Extracted records:
----------

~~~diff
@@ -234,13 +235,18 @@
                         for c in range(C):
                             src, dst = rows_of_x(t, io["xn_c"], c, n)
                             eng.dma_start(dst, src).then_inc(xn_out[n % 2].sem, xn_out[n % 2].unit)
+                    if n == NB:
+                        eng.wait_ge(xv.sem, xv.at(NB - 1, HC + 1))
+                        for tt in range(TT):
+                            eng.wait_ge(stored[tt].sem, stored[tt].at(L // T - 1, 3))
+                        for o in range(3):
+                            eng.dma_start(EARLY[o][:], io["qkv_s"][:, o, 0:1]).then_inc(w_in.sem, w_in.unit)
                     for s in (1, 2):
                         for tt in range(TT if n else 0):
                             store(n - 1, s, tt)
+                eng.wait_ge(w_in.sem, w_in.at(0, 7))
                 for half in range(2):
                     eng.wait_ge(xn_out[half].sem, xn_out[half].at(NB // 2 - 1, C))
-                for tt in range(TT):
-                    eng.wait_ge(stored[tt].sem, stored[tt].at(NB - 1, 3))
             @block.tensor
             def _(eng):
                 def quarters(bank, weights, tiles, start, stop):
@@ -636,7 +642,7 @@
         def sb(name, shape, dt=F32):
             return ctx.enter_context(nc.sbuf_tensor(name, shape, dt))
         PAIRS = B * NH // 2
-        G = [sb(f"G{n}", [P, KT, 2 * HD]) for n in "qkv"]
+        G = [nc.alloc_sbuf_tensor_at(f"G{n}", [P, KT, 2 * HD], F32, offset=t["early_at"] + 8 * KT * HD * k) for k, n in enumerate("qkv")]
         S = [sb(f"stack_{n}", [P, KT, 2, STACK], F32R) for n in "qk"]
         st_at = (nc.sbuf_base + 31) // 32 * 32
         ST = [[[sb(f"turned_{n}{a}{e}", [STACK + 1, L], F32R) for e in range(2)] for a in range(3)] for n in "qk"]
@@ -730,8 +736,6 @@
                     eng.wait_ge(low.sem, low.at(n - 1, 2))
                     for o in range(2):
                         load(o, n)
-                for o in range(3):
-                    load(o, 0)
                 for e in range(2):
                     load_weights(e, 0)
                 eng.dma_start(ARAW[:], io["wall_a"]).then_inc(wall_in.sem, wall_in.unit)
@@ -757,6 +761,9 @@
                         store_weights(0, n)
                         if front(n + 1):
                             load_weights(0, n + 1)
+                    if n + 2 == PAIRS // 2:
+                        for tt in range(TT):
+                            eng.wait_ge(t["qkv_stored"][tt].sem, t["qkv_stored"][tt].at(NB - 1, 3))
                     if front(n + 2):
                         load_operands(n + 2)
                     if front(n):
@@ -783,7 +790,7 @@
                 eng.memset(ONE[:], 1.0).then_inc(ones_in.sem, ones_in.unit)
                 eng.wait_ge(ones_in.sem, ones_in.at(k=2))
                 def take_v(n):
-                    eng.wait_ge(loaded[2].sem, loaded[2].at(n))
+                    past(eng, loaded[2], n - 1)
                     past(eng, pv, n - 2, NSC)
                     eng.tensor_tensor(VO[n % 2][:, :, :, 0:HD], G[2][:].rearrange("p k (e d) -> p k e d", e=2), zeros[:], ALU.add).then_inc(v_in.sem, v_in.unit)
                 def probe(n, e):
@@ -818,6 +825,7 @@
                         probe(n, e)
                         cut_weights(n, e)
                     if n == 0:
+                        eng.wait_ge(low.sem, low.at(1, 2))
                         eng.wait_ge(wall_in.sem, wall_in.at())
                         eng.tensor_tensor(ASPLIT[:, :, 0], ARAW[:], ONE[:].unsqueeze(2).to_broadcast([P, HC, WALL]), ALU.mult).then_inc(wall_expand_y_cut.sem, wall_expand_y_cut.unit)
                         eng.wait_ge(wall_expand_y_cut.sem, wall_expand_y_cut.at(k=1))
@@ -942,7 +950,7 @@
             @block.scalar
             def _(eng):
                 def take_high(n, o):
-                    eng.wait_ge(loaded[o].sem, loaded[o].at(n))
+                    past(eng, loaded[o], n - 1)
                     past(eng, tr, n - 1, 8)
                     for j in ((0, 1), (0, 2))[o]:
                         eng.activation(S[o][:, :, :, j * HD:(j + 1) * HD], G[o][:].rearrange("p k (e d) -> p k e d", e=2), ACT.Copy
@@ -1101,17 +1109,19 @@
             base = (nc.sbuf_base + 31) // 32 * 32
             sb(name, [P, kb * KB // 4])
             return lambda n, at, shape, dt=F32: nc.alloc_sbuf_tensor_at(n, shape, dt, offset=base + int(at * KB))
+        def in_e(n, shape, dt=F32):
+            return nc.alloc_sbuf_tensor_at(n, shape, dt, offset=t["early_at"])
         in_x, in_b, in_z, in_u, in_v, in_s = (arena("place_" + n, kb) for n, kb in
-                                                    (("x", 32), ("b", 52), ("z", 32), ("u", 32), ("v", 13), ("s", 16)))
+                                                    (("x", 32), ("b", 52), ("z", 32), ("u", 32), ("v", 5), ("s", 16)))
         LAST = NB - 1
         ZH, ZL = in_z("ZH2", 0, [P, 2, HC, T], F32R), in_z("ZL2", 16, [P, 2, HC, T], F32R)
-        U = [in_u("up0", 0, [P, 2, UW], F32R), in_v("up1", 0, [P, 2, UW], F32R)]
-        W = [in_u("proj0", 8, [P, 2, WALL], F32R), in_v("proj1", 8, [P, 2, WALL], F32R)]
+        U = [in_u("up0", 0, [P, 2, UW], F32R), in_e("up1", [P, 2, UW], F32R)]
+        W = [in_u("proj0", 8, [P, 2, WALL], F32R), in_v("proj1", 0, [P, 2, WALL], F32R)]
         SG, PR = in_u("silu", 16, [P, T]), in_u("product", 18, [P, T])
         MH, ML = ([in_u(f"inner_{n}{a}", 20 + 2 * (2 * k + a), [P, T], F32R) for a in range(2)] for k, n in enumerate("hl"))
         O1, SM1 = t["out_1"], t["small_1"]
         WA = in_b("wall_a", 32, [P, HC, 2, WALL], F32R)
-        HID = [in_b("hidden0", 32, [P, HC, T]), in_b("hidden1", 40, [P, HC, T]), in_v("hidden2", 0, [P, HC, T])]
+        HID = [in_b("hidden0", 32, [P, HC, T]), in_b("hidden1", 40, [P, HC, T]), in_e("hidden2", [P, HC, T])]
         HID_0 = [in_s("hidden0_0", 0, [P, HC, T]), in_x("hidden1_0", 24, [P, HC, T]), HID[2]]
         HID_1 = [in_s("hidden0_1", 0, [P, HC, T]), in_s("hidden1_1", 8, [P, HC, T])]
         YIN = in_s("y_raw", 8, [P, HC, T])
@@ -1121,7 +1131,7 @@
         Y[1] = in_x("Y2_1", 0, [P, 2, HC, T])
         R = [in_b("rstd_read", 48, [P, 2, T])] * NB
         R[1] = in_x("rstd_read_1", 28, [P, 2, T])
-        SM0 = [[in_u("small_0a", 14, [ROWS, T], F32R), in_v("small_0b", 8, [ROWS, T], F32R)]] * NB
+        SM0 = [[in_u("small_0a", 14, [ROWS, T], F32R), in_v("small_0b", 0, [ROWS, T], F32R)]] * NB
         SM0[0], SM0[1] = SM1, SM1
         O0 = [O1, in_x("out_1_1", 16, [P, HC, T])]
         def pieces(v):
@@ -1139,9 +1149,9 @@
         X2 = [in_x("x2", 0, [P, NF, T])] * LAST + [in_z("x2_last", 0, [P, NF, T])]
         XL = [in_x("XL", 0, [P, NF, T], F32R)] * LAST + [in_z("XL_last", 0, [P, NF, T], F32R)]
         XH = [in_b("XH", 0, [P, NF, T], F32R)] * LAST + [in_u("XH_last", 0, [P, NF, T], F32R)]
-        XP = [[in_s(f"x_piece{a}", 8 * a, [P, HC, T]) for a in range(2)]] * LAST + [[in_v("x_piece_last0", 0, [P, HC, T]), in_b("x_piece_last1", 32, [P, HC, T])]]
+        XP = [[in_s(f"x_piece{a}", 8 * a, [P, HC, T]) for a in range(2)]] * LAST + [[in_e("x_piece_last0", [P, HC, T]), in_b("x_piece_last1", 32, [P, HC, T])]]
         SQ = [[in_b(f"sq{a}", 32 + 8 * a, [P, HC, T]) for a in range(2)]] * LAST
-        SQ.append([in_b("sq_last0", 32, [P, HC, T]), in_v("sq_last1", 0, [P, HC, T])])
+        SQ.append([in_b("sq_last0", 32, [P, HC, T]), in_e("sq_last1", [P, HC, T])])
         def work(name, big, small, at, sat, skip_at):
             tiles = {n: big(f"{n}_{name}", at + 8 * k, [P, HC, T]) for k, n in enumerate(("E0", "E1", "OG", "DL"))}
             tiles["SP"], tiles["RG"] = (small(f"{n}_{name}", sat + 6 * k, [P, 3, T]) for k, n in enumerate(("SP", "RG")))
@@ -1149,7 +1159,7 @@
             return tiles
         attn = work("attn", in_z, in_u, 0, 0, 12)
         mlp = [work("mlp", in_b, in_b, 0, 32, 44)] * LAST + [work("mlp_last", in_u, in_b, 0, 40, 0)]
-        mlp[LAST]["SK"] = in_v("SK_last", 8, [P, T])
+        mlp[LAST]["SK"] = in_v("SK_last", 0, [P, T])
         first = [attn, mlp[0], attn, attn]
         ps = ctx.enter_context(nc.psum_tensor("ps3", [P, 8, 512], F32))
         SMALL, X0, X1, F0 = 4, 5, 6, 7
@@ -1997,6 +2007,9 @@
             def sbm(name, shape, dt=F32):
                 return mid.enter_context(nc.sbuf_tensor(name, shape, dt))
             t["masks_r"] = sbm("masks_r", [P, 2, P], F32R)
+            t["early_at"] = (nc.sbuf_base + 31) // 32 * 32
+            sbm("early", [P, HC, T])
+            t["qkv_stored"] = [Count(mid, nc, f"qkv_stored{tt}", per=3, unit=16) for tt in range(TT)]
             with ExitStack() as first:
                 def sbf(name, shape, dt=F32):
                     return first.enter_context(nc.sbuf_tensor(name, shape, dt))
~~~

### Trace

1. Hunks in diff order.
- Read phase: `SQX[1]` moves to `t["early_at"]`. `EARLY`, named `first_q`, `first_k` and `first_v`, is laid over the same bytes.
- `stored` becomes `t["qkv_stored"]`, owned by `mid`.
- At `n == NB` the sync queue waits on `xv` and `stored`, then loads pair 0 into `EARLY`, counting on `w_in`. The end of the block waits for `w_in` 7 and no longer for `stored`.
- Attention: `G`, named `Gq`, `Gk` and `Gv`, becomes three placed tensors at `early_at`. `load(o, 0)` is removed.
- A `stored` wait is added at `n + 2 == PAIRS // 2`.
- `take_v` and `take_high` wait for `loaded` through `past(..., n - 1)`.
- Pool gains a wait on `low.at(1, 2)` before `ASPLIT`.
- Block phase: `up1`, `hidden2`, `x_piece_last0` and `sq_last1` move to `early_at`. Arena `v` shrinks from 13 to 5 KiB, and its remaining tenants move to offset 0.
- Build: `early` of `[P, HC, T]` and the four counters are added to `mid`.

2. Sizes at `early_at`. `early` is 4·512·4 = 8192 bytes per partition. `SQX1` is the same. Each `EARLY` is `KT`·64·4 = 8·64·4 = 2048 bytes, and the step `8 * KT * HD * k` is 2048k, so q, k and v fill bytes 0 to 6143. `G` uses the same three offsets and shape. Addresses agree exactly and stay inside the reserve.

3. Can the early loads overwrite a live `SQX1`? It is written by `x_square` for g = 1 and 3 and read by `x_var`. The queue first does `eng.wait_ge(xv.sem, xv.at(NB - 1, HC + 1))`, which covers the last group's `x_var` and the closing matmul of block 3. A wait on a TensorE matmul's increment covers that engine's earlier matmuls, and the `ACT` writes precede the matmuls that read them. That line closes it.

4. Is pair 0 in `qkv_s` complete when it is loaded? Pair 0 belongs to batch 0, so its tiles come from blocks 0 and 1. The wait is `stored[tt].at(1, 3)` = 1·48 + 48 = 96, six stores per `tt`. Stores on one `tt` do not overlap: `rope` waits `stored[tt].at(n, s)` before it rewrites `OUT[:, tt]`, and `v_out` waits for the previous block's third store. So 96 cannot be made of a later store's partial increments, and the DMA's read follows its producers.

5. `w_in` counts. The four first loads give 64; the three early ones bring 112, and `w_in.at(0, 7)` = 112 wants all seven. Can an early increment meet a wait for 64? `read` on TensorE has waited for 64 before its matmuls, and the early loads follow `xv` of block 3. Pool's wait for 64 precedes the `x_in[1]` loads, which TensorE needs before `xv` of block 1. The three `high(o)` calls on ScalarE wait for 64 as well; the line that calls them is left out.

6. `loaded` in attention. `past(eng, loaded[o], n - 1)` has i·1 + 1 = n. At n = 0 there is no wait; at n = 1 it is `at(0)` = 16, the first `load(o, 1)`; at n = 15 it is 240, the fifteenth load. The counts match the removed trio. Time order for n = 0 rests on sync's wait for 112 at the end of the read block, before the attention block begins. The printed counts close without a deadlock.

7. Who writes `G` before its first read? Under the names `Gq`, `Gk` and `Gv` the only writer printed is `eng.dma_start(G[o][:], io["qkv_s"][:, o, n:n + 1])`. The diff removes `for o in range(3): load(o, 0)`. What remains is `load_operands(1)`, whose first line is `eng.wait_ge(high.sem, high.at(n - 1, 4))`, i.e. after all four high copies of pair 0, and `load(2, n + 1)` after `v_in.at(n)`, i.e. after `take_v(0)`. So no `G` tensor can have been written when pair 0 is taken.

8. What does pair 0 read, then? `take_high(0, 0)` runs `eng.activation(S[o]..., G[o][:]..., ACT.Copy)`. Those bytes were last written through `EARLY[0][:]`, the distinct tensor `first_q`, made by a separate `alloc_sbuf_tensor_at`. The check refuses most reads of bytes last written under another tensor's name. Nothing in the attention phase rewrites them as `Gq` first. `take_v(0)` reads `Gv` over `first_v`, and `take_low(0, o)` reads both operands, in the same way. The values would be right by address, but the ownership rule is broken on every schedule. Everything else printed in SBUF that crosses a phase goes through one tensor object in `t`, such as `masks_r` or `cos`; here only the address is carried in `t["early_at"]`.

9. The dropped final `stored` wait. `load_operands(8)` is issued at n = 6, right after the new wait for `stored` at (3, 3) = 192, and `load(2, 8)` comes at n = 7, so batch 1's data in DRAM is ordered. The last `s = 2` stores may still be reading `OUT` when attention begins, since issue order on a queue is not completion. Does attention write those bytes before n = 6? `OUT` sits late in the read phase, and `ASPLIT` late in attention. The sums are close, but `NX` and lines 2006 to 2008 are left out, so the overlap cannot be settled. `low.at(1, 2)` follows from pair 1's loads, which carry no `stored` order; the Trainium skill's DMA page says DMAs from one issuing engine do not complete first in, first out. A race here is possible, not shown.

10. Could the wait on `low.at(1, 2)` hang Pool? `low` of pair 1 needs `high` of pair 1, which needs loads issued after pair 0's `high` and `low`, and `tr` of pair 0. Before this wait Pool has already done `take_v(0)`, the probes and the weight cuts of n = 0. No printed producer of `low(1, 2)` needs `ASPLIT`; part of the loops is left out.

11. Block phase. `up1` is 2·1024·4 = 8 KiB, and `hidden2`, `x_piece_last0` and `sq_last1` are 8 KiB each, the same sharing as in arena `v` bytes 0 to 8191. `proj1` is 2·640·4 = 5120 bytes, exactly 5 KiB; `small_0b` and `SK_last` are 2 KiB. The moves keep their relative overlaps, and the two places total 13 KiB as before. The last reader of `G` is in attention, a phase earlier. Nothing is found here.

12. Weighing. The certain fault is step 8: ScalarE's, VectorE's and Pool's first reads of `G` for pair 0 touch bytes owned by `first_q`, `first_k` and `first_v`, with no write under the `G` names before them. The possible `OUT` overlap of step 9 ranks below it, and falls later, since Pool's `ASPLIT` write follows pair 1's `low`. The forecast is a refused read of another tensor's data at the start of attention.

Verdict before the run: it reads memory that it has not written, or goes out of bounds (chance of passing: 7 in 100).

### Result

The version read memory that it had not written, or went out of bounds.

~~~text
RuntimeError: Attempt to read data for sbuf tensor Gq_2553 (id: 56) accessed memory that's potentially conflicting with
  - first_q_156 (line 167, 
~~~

----------

Above are the records; from them, give again exactly the lines from the one containing "the same bytes." through the one containing "the sync queue", both included.

- Read phase: `SQX[1]` moves to `t["early_at"]`. `EARLY`, named `first_q`, `first_k` and `first_v`, is laid over the same bytes.
- `stored` becomes `t["qkv_stored"]`, owned by `mid`.
- At `n == NB` the sync queue waits on `xv` and `stored`, then loads pair 0 into `EARLY`, counting on `w_in`. The end of the block waits for `w_in` 7 and no longer for `stored`.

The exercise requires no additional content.